▽

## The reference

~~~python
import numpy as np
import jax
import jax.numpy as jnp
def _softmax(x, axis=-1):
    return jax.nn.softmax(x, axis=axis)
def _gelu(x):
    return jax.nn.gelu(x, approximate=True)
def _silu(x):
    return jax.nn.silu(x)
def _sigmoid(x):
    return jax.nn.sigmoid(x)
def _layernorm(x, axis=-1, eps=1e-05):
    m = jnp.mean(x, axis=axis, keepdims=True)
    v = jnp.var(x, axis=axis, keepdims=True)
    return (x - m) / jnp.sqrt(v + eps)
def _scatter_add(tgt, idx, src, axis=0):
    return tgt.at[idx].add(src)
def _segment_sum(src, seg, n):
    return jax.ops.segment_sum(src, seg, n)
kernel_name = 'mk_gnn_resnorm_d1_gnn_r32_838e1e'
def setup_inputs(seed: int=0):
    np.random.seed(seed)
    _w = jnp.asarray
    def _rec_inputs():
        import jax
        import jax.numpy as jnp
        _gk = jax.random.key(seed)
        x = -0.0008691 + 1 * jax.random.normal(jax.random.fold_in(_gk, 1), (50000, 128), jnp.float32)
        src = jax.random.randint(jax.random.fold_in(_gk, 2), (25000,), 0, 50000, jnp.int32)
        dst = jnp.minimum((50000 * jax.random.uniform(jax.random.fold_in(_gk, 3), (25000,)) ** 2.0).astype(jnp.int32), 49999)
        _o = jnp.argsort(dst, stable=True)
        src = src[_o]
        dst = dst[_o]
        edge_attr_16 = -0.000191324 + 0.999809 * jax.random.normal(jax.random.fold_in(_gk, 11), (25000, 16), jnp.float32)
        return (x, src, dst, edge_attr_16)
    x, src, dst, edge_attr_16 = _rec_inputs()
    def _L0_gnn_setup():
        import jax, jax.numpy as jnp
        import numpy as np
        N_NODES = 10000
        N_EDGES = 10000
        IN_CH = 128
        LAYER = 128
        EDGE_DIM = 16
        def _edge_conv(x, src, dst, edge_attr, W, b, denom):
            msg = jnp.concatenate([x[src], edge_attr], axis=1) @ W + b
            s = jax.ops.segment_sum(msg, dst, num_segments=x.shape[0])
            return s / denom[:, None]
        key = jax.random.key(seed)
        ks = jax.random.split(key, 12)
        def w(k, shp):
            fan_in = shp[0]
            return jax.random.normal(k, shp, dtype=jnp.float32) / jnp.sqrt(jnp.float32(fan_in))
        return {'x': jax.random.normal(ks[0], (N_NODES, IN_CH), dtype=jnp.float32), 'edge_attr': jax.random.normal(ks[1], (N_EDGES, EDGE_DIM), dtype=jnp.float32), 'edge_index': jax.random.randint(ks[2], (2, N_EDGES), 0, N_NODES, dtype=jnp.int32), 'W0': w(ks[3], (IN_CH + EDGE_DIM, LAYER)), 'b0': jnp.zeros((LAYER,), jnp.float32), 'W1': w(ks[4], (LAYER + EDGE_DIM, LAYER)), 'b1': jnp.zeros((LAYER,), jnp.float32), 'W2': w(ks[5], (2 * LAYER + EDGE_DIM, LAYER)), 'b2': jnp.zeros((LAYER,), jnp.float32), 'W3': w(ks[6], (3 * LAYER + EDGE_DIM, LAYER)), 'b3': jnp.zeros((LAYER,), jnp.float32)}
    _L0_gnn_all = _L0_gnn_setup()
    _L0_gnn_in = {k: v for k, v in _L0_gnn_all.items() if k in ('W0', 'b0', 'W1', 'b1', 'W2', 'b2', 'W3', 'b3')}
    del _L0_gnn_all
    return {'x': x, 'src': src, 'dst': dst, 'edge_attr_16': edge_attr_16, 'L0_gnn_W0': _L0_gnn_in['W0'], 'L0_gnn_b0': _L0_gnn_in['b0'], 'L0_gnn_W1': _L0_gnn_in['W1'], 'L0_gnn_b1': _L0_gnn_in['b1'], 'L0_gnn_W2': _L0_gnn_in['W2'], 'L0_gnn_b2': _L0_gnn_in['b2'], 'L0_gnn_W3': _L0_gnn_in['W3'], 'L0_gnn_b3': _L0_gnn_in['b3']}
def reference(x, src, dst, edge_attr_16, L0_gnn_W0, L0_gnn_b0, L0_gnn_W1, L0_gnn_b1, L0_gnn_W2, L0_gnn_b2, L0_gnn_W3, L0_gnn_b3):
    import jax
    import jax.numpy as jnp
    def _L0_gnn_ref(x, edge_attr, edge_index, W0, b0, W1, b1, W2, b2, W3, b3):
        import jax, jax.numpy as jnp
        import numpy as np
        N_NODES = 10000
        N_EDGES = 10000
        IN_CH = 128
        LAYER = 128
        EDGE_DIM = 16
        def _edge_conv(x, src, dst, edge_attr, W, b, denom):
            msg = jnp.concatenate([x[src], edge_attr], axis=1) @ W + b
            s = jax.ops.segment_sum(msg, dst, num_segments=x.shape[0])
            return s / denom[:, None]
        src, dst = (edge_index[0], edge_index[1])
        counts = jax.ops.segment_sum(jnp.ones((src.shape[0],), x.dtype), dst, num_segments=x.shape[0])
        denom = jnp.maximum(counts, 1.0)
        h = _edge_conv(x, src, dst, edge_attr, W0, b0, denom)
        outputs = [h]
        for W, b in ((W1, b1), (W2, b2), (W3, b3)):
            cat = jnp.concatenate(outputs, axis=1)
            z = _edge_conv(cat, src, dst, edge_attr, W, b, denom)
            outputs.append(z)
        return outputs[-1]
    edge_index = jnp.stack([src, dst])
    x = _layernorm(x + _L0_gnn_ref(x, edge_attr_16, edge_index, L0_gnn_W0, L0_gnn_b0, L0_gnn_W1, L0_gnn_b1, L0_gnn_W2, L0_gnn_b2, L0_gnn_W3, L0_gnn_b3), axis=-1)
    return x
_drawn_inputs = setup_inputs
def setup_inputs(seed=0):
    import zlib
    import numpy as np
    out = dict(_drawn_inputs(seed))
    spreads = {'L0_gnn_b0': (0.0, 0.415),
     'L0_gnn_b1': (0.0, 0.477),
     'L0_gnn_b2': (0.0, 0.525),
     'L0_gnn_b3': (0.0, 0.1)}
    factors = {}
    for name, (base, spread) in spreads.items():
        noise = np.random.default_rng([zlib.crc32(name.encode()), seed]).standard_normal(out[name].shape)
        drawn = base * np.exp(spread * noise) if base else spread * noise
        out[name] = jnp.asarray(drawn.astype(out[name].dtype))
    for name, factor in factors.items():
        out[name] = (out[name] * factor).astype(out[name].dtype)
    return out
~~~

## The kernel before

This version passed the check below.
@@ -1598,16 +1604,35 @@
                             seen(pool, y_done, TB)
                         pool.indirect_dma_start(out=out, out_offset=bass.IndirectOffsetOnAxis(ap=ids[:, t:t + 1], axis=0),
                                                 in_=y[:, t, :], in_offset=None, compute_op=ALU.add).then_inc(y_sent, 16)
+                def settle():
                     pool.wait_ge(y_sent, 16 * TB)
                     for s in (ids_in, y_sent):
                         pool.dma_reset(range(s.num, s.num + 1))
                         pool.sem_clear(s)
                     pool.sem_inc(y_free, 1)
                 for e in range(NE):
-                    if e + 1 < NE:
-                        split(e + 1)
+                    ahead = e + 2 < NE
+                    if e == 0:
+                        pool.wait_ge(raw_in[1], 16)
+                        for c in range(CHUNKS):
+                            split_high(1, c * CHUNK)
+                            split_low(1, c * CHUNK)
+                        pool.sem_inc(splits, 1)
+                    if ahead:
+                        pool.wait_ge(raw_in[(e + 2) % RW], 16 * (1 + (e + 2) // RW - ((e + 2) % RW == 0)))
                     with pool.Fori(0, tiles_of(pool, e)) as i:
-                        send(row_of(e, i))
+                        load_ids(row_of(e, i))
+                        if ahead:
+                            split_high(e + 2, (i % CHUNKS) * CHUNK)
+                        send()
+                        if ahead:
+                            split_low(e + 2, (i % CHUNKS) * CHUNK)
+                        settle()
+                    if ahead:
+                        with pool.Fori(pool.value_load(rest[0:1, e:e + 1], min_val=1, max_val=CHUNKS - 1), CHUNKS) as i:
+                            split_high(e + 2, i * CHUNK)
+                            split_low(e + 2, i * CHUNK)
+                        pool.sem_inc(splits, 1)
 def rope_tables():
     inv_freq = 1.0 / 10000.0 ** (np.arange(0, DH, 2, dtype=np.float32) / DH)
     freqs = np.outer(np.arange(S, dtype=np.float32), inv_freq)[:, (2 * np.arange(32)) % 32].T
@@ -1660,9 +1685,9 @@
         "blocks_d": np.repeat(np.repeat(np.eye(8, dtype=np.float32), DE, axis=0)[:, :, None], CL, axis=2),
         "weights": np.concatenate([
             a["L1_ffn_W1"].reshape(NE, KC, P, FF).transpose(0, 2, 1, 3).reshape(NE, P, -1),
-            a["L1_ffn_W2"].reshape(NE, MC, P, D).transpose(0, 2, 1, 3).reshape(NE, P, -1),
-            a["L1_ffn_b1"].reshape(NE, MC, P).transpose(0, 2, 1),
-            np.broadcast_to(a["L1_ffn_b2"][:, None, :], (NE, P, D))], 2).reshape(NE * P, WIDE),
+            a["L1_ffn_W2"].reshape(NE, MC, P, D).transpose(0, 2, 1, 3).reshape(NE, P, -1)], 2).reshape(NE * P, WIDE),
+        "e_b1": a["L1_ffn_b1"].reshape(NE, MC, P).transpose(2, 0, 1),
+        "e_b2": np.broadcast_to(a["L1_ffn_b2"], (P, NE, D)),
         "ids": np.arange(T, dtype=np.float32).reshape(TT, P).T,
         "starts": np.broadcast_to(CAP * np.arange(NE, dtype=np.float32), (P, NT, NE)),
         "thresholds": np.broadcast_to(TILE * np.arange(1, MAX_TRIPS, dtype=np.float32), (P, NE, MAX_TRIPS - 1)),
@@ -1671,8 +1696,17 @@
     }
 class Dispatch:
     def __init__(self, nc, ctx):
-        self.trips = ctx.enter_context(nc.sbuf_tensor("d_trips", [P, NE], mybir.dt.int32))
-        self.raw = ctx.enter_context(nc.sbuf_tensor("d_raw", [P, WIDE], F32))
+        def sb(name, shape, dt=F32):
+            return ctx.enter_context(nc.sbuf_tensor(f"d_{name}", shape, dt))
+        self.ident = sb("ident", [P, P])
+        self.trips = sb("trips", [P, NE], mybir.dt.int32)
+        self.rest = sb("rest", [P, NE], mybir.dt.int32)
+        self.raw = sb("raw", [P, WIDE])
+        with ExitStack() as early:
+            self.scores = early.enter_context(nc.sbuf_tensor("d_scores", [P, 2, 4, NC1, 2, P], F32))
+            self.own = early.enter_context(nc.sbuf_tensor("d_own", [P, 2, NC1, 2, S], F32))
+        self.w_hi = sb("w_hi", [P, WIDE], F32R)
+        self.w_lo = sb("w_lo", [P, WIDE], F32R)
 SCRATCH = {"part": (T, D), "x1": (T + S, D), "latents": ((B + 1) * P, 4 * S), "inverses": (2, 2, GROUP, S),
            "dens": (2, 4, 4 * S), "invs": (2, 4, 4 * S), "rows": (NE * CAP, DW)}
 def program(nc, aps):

△

▶ **What you will do**: There is a run of lines above from the one with "out[name] = jnp.asarray(drawn.astype(out[name].dtype))" to the one with "out_offset=bass.IndirectOffsetOnAxis(ap=ids[:, t:t +"; print exactly that run, both ends included, and nothing else.

▶ **Your solution**:
        out[name] = jnp.asarray(drawn.astype(out[name].dtype))
    for name, factor in factors.items():
        out[name] = (out[name] * factor).astype(out[name].dtype)
    return out
~~~

## The kernel before

This version passed the check below.
@@ -1598,16 +1604,35 @@
                             seen(pool, y_done, TB)
                         pool.indirect_dma_start(out=out, out_offset=bass.IndirectOffsetOnAxis(ap=ids[:, t:t + 1], axis=0),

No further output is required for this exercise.